Les conclusions que la SMABTP a remises au greffe le 11 octobre 2024 ont été notifiées le même jour à M. [K] et à la MAF ainsi qu’à la SCI [Adresse 3].
Dans leurs conclusions notifiées le 10 janvier 2025, M. [K] et la MAF se bornent à demander l’infirmation du jugement en ce qu’il a mis la société l’Auxillaire hors de cause mais n’émettent aucune prétention à l’encontre de celle-ci, ce dont il résulte que ces conclusions ne déterminent pas l’objet du litige.
M. [K] et la MAF n’ayant pas, dans le délai prévu à l’article 909, remis au greffe et notifié à la société l’Auxillaire des conclusions répondant aux exigences de l’article 910-1, leur appel incident à l’encontre de celle-ci est irrecevable.
Contrairement à ce que soutient la société l’Auxillaire, la SCI [Adresse 3] expose en page 34 de ses conclusions notifiées le 10 janvier 2025, les motifs pour lesquels elle demande sa condamnation. L’appel incident de la SCI [Adresse 3] à l’encontre de la société l’Auxillaire est donc recevable dès lors qu’il a été formé dans le délai de l’article 909.

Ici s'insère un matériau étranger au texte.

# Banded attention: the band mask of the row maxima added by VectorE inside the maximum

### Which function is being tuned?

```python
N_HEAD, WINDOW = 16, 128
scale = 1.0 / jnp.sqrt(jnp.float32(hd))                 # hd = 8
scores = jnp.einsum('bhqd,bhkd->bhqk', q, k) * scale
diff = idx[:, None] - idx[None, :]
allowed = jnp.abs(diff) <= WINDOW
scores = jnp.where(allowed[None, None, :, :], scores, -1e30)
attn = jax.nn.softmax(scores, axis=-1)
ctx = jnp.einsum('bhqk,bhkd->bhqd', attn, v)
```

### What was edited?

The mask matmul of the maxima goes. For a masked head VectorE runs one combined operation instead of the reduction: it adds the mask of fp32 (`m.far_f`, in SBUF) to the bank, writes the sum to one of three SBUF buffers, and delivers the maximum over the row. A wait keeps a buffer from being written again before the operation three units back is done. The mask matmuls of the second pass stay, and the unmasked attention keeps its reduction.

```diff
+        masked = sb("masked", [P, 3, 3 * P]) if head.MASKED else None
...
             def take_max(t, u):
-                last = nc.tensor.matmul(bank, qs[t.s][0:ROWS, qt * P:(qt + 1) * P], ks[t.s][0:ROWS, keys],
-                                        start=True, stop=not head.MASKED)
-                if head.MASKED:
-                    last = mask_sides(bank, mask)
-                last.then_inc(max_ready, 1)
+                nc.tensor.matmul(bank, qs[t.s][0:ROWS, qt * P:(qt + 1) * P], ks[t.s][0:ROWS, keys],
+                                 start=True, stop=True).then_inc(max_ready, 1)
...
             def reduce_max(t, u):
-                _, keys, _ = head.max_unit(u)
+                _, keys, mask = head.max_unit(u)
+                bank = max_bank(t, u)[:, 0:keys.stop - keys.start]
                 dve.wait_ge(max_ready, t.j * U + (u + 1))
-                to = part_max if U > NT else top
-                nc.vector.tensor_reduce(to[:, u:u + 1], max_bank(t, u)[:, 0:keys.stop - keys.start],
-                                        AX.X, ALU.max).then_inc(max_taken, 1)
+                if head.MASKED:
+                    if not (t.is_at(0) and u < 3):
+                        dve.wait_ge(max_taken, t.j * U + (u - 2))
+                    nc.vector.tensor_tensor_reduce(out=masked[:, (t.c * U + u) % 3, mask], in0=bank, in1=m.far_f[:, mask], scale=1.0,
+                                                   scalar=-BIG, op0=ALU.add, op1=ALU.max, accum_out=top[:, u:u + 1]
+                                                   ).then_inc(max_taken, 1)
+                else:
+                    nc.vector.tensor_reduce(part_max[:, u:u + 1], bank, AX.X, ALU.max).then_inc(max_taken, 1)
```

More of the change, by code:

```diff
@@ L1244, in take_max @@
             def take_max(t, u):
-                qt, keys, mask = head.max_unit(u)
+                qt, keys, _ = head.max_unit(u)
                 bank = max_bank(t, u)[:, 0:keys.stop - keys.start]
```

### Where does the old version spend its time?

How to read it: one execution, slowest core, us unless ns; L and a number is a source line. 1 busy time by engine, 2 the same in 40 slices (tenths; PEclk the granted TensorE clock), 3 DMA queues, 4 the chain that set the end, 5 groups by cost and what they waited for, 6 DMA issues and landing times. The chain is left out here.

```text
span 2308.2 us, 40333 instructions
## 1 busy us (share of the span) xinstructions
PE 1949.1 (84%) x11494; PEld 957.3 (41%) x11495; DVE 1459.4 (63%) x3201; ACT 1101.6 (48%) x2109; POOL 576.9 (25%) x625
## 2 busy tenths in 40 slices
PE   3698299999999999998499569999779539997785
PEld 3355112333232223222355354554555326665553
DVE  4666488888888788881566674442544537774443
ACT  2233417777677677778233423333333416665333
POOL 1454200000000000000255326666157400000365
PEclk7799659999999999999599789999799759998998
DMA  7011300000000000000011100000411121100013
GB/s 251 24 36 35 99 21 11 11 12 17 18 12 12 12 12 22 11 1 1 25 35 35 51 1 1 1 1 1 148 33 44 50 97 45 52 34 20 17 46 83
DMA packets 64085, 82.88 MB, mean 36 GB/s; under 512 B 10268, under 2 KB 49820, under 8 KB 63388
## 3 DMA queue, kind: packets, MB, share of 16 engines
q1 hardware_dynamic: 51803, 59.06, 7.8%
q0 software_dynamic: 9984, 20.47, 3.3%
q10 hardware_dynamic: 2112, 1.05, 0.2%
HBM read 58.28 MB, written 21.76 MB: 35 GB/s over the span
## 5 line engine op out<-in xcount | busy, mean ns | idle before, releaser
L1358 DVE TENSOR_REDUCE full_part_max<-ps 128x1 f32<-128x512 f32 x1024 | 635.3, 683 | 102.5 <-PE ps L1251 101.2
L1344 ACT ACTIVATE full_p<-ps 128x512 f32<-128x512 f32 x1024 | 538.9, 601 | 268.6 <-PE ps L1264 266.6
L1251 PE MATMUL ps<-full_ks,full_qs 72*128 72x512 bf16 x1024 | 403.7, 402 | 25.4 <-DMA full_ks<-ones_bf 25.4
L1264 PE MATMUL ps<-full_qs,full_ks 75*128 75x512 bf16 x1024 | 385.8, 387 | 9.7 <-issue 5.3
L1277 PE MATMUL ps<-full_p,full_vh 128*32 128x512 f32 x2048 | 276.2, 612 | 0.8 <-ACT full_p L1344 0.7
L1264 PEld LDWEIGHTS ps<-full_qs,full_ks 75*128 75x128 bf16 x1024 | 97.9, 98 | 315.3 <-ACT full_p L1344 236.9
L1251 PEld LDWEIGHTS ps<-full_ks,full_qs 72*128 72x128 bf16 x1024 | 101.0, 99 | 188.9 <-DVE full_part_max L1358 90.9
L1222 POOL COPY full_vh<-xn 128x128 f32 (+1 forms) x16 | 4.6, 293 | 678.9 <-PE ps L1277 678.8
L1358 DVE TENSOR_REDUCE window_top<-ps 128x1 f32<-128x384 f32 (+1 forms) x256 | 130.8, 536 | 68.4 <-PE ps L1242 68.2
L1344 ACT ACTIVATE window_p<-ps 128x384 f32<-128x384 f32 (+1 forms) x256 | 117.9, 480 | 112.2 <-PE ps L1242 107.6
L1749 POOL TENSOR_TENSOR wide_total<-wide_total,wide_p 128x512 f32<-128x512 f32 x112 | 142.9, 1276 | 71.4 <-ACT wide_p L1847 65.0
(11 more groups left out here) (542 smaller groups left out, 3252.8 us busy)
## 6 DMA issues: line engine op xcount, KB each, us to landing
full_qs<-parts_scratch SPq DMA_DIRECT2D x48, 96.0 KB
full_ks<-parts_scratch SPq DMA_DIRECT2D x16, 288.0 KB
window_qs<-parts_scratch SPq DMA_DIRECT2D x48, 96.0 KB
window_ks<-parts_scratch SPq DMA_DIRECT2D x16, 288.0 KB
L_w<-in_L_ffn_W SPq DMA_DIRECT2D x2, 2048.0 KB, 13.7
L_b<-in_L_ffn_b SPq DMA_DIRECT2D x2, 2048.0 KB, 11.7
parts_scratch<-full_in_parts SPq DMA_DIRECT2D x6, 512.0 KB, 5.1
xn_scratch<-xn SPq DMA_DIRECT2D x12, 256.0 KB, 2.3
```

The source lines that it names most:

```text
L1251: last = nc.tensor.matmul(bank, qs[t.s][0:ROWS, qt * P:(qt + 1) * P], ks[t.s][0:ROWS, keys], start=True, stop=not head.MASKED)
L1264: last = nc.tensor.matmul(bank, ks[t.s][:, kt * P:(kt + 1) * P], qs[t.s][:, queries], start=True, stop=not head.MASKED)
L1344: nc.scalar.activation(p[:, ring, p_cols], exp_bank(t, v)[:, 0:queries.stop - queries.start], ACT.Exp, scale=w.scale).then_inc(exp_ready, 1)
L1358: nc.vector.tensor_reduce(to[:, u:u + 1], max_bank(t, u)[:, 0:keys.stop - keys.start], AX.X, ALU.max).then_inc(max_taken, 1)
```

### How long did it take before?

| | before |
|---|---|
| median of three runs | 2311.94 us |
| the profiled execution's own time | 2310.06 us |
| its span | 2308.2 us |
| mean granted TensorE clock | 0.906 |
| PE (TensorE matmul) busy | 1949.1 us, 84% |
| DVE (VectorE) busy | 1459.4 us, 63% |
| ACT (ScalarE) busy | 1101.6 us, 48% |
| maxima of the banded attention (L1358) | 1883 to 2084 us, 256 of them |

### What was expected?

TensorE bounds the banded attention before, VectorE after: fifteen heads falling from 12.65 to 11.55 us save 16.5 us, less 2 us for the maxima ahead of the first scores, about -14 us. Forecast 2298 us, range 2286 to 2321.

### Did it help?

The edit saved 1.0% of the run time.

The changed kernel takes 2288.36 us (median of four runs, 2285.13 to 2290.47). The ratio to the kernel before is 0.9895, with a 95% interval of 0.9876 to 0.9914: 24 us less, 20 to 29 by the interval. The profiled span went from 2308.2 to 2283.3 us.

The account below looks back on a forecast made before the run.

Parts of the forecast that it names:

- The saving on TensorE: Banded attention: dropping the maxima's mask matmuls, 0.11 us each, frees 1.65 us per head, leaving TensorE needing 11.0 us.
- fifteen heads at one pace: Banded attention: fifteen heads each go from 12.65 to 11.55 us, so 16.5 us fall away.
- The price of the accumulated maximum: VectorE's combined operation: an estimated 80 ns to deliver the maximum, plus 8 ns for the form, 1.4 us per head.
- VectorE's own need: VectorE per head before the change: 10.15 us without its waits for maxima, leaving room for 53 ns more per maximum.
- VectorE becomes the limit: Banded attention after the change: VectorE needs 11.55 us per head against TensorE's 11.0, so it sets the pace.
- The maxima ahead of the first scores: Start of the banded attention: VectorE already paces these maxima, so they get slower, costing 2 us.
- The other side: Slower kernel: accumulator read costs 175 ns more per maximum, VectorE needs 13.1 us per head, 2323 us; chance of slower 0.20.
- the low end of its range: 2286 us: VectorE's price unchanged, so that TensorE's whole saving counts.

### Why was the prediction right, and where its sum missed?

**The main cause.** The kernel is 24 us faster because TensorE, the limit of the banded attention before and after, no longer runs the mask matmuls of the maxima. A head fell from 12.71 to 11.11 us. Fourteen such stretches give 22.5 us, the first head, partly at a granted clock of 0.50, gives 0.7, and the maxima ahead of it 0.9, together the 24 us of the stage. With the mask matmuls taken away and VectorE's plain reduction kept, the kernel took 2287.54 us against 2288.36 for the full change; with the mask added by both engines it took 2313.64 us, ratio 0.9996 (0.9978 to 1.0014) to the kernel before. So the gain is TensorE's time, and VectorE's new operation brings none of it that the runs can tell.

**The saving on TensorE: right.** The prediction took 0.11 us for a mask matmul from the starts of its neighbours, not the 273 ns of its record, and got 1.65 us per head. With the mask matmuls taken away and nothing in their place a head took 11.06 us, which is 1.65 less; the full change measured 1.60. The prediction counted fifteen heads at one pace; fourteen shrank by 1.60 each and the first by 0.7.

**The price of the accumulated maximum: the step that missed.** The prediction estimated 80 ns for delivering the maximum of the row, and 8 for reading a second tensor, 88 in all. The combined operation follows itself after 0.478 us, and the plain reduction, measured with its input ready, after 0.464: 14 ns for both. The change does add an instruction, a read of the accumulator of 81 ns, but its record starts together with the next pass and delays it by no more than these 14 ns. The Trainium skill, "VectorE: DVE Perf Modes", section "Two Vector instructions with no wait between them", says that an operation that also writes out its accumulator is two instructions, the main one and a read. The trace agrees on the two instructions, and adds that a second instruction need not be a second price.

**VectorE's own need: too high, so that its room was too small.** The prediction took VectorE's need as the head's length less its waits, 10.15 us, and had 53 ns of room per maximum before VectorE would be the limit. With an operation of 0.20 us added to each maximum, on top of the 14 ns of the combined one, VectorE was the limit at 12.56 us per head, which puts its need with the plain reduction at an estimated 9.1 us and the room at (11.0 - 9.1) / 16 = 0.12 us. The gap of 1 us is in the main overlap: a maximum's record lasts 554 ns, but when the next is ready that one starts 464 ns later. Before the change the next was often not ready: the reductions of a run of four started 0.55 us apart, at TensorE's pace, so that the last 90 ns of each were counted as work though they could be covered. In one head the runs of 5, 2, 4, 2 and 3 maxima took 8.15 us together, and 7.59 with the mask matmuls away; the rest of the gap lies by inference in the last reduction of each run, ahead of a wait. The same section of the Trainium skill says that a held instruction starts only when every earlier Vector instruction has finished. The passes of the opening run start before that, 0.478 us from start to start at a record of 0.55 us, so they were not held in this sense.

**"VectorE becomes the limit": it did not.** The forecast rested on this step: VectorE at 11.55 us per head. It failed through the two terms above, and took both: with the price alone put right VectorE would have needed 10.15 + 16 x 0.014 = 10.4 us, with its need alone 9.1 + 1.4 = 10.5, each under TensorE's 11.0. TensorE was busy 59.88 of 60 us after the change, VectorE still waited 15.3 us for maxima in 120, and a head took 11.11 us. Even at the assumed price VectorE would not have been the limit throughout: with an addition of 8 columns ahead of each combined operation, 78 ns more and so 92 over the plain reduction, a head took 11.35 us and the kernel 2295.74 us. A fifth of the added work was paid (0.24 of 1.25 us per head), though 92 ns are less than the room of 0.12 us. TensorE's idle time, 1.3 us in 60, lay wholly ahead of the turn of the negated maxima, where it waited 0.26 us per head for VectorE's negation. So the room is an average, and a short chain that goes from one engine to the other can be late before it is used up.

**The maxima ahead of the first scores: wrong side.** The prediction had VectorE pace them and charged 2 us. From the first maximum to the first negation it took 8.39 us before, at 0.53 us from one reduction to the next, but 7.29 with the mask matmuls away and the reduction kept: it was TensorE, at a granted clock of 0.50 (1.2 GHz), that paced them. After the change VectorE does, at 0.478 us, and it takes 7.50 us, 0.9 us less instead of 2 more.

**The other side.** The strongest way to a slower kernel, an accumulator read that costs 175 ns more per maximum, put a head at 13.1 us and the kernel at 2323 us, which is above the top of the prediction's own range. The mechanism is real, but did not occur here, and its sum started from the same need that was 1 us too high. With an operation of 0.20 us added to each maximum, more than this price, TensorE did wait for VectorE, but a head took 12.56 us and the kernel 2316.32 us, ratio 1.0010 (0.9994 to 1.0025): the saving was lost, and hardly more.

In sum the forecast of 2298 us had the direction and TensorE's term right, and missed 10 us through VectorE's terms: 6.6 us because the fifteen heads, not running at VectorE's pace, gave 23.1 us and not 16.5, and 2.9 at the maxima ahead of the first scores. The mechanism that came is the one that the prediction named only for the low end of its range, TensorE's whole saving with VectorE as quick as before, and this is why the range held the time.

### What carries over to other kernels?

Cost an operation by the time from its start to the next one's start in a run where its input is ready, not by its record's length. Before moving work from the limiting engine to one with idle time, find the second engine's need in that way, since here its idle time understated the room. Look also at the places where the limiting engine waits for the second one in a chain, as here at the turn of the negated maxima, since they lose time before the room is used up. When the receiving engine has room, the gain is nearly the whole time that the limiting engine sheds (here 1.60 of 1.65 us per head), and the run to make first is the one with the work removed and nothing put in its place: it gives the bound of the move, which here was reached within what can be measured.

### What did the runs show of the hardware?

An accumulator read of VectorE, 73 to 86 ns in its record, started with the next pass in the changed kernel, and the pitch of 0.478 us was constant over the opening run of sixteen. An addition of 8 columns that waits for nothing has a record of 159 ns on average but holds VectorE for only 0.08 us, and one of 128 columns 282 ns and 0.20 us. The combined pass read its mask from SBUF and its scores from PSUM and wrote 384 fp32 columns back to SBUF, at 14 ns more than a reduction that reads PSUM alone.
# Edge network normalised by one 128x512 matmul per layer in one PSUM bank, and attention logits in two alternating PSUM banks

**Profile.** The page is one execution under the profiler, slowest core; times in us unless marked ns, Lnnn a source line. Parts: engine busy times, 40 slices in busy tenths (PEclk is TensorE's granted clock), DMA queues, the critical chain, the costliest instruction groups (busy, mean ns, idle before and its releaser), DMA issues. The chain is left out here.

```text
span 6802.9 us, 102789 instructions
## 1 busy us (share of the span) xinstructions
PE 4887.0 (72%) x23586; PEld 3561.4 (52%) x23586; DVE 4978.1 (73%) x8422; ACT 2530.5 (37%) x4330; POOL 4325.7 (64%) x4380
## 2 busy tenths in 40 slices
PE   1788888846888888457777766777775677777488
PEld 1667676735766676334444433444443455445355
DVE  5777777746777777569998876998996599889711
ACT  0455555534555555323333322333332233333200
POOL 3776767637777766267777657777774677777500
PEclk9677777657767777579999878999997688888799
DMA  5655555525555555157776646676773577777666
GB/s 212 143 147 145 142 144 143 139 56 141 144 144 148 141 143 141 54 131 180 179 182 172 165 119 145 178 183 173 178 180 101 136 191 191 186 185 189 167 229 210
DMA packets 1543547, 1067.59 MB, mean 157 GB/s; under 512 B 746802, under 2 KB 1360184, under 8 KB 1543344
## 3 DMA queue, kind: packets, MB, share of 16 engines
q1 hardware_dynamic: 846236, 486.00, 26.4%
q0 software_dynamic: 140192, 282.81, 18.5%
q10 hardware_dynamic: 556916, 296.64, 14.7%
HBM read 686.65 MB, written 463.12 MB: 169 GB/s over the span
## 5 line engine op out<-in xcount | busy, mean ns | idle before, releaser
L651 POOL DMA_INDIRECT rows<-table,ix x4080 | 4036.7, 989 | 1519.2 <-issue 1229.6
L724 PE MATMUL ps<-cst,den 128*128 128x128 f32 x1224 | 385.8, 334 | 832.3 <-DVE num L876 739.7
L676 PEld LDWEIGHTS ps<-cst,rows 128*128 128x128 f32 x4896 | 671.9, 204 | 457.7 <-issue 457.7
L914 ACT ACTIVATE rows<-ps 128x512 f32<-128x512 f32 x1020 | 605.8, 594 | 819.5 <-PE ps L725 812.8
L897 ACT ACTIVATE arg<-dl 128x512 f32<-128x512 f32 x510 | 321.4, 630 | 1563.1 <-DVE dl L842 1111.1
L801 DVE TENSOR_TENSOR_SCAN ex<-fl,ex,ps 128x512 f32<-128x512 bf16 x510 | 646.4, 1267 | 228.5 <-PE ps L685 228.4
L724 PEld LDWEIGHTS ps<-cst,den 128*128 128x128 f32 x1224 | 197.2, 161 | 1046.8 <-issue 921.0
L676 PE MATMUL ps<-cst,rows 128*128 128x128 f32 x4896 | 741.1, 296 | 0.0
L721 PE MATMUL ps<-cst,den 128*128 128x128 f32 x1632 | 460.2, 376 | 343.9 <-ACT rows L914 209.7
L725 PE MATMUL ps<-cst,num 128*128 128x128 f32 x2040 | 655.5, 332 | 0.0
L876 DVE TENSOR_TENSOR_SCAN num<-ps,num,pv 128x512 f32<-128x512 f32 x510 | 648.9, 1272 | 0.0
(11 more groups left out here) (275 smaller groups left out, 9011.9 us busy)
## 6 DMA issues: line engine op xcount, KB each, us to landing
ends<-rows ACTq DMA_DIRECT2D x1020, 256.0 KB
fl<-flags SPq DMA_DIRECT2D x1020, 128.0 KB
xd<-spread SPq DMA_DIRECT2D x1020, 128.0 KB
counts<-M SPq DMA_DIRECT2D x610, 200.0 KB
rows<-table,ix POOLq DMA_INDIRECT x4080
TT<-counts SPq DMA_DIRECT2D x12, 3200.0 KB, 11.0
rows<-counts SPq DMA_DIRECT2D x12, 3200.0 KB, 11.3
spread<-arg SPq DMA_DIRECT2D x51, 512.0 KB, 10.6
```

Les demandes relatives à la recevabilité des autres appels incidents sont sans objet dès lors qu’aucune partie ne soulève leur irrecevabilité et que nous n’avons pas manifesté notre intention de relever d’office une irrecevabilité.
Par ces motifs :
Prononçons la caducité partielle de la déclaration d’appel à l’égard de la société l’Auxilliaire, de l’EURL Chassaing Michel, de la société AGT et de la société François Massonnet expertises ;
Déclarons irrecevable l’appel incident formé par M. [K] et la MAF à l’encontre de la société l’Auxilliaire ;
Déclarons recevable l’appel incident formé par la SCI [Adresse 3] à l’encontre de la société l’Auxilliaire ;
Déclarons sans objet les demandes relatives à la recevabilité des autres appels incidents ;
Vu l’article 700 du code de procédure civile, rejetons les demandes des parties ;
Disons que les dépens afférents au présent incident suivront le sort de ceux de l’instance au fond.
Disons que la présente décision n’est pas susceptible de déféré.